Auf die ewige Journalistenfrage, wer ist ihr persönlicher Favorit, denkt Christian Ahlmann nur wenige Sekunden nach, dann sagt er mit höchstem Respekt in der Stimme: „Henrik von Eckermann! Der hat einen Lauf, das ist unglaublich!“ Ahlmann muss es ja wissen – auf der Gobal Champions Tour treffen die beiden gefühlt einmal im Monat aufeinander. Henrik Eckermann ist, wie berichtet, die neue Nummer eins der Weltrangliste. Bundestrainer Otto Becker denkt lieber an seine eigene Truppe: „Unser Ziel ist eine Medaille, auf jeden Fall aber die Qualifikation für die Spiele 2024 in Paris.“ 

Als Freund der hippologischen Geschichte weise ich hier und heute zunächst einmal auf die Ausgangslage hin: Die Springreiter-WM wurde 1953 begründet, hier im dänischen Herning erleben wir die 20. Weltmeisterschaft. Drei Teamsiege haben deutsche Springreiter erkämpft: 1994 in Den Haag, 1998 in Rom sowie 2010 in Lexington/Kentucky. Otto sagt: „Diesmal war die Nominierung für uns besonders schwer, denn wir haben praktisch zwei Equipen, von denen jeder in Frage gekommen wäre, aber wir haben nur vier Startplätze plus eine Reserve.“

Auf die näheren Kriterien für seine Nominierung geht der Bundestrainer verständlicherweise öffentlich nicht ein. Aus der Szene aber hört man dieser Tage zumindest soviel: Daniel Deussers Killer Queen besitzt gegenwärtig wohl keine WM-Form. Bei Gerrit Niebergs Aachensieger Ben ist die Frage offen, ob er nach Kräften imstande wäre, ein Championat über mehrere Tage mit im besten Falle insgesamt fünf Runden zu absolvieren. Gerrit und Ben gehört gewiss die Zukunft, die nächste Springreiter-EM findet 2023 in Mailand statt.

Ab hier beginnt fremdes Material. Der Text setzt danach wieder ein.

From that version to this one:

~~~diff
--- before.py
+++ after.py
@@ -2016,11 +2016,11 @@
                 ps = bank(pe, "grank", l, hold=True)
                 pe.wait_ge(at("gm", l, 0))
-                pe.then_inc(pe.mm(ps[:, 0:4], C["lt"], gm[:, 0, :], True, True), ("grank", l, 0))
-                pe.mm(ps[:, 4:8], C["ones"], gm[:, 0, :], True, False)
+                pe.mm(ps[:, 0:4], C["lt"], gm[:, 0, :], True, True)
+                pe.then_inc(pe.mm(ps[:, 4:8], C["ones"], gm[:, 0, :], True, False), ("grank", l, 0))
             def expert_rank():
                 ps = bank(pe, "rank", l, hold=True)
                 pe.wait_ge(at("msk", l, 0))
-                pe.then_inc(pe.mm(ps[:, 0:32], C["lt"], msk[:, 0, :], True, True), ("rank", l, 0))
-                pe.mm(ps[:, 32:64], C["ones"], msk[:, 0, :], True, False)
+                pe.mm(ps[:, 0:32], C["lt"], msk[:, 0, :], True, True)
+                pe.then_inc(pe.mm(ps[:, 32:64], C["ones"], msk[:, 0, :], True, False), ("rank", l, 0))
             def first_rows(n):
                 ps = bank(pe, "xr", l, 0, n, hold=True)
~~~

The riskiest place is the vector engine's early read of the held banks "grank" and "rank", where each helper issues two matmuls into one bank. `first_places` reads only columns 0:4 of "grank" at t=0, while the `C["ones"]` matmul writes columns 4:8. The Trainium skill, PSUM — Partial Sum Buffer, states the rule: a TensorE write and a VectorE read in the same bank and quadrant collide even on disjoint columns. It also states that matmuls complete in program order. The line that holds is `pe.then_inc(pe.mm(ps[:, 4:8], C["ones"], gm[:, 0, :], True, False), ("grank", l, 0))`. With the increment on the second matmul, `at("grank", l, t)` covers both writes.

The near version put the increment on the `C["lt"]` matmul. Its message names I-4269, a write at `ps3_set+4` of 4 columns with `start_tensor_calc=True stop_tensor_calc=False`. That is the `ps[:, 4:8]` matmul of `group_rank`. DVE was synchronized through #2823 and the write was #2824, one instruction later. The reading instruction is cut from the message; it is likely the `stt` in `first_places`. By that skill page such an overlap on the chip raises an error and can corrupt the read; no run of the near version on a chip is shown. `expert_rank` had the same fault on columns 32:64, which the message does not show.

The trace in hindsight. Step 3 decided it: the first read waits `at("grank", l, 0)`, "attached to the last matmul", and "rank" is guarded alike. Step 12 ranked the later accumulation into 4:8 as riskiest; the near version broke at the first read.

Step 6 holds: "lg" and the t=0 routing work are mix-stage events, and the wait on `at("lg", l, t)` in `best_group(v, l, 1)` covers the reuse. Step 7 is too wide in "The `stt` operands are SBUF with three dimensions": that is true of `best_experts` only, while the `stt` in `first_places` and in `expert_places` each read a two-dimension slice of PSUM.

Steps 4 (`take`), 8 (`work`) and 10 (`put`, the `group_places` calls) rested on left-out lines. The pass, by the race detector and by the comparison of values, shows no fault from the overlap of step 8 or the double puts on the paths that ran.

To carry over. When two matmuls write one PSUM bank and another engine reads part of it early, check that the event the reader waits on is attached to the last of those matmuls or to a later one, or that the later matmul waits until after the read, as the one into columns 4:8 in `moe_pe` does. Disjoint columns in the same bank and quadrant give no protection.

Wenden wir den Blick auf die Nominierten, die sich gestern erstmals in Herning der Presse stellten: Da ist Andre Thieme, den Otto Becker persönlich schätzt – er hat ihn vor Jahresfrist bei der EM in Risenbeck zum Titel geführt. Thieme gibt Otto das Vertrauen durch Leistung zurück. Das gilt auch für Jana Wargers, die in Aachen im Nationenpreis glänzte, zuvor bereits in Rom, wo sie Nullrunden im Nationenpreis drehte und mit ihrem Limbrigde Zweite war im Großen Preis. Schaut man ganz genau hin, so erkennt man über die Jahre, dass Otto Becker im Vorfeld der Championate den Preis der Nationen in der Soers zum Maßstab macht – wer dort besteht, der kommt auch anderswo gut zurecht.

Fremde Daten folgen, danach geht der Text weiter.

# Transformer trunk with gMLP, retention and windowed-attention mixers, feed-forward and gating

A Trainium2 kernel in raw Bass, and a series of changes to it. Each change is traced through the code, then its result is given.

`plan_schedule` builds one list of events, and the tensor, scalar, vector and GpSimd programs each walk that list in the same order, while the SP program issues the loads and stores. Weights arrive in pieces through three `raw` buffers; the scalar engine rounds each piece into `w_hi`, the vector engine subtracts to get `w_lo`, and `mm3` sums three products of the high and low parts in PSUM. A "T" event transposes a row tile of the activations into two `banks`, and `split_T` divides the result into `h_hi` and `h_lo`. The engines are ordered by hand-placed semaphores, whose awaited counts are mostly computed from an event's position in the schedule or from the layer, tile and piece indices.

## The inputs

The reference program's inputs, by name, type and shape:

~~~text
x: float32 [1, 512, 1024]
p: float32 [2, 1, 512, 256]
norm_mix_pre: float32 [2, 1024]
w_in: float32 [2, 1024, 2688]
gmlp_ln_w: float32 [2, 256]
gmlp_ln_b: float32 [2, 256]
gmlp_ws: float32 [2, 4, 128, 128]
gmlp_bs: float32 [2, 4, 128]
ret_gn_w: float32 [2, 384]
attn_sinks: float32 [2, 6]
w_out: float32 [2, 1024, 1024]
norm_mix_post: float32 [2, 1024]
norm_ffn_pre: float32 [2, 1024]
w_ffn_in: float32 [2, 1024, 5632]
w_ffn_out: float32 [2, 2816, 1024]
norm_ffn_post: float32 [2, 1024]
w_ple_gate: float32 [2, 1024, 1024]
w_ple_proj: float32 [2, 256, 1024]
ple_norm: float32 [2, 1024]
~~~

Sodann baut Otto Becker auf die Erfahrung von Marcus Ehning und auf die Erfahrung von Christian Ahlmann. Marcus war 2000 in Sydney Mannschafts-Olympiasieger, Christian 2003 in Donaueschingen Europameister – lang ist beides her.  Zweimal zwei – so könnte man locker-lässig sagen: Zwei WM-Debütanten und zwei Routiniers, die alles schon einmal erlebt haben. Janne Frederike Meyer-Zimmermann hat ihre Reservistenrolle klaglos angenommen – das verdient höchsten Respekt.

Noch etwas zur Ausgangslage: Nur die ersten sechs(!) Equipen der Team-WM qualifizieren sich direkt für die Olympischen Spiele. Morgen geht’s los mit dem Zeitspringen: Das zählt bei einer WM gemeinsam mit dem Nationenpreis für das Endergebnis! Auch die WM der Einzelreiter startet mit dem Zeitspringen. Darauf muss man achten, sonst verliert man die Spur. Heute ist zwar offiziell Ruhetag, aber in zehn Minuten startet das sogenannte WarmUp im Stadion. Jede Nation hat für ihre vier Reiter nur acht Minuten Zeit. Na, dann.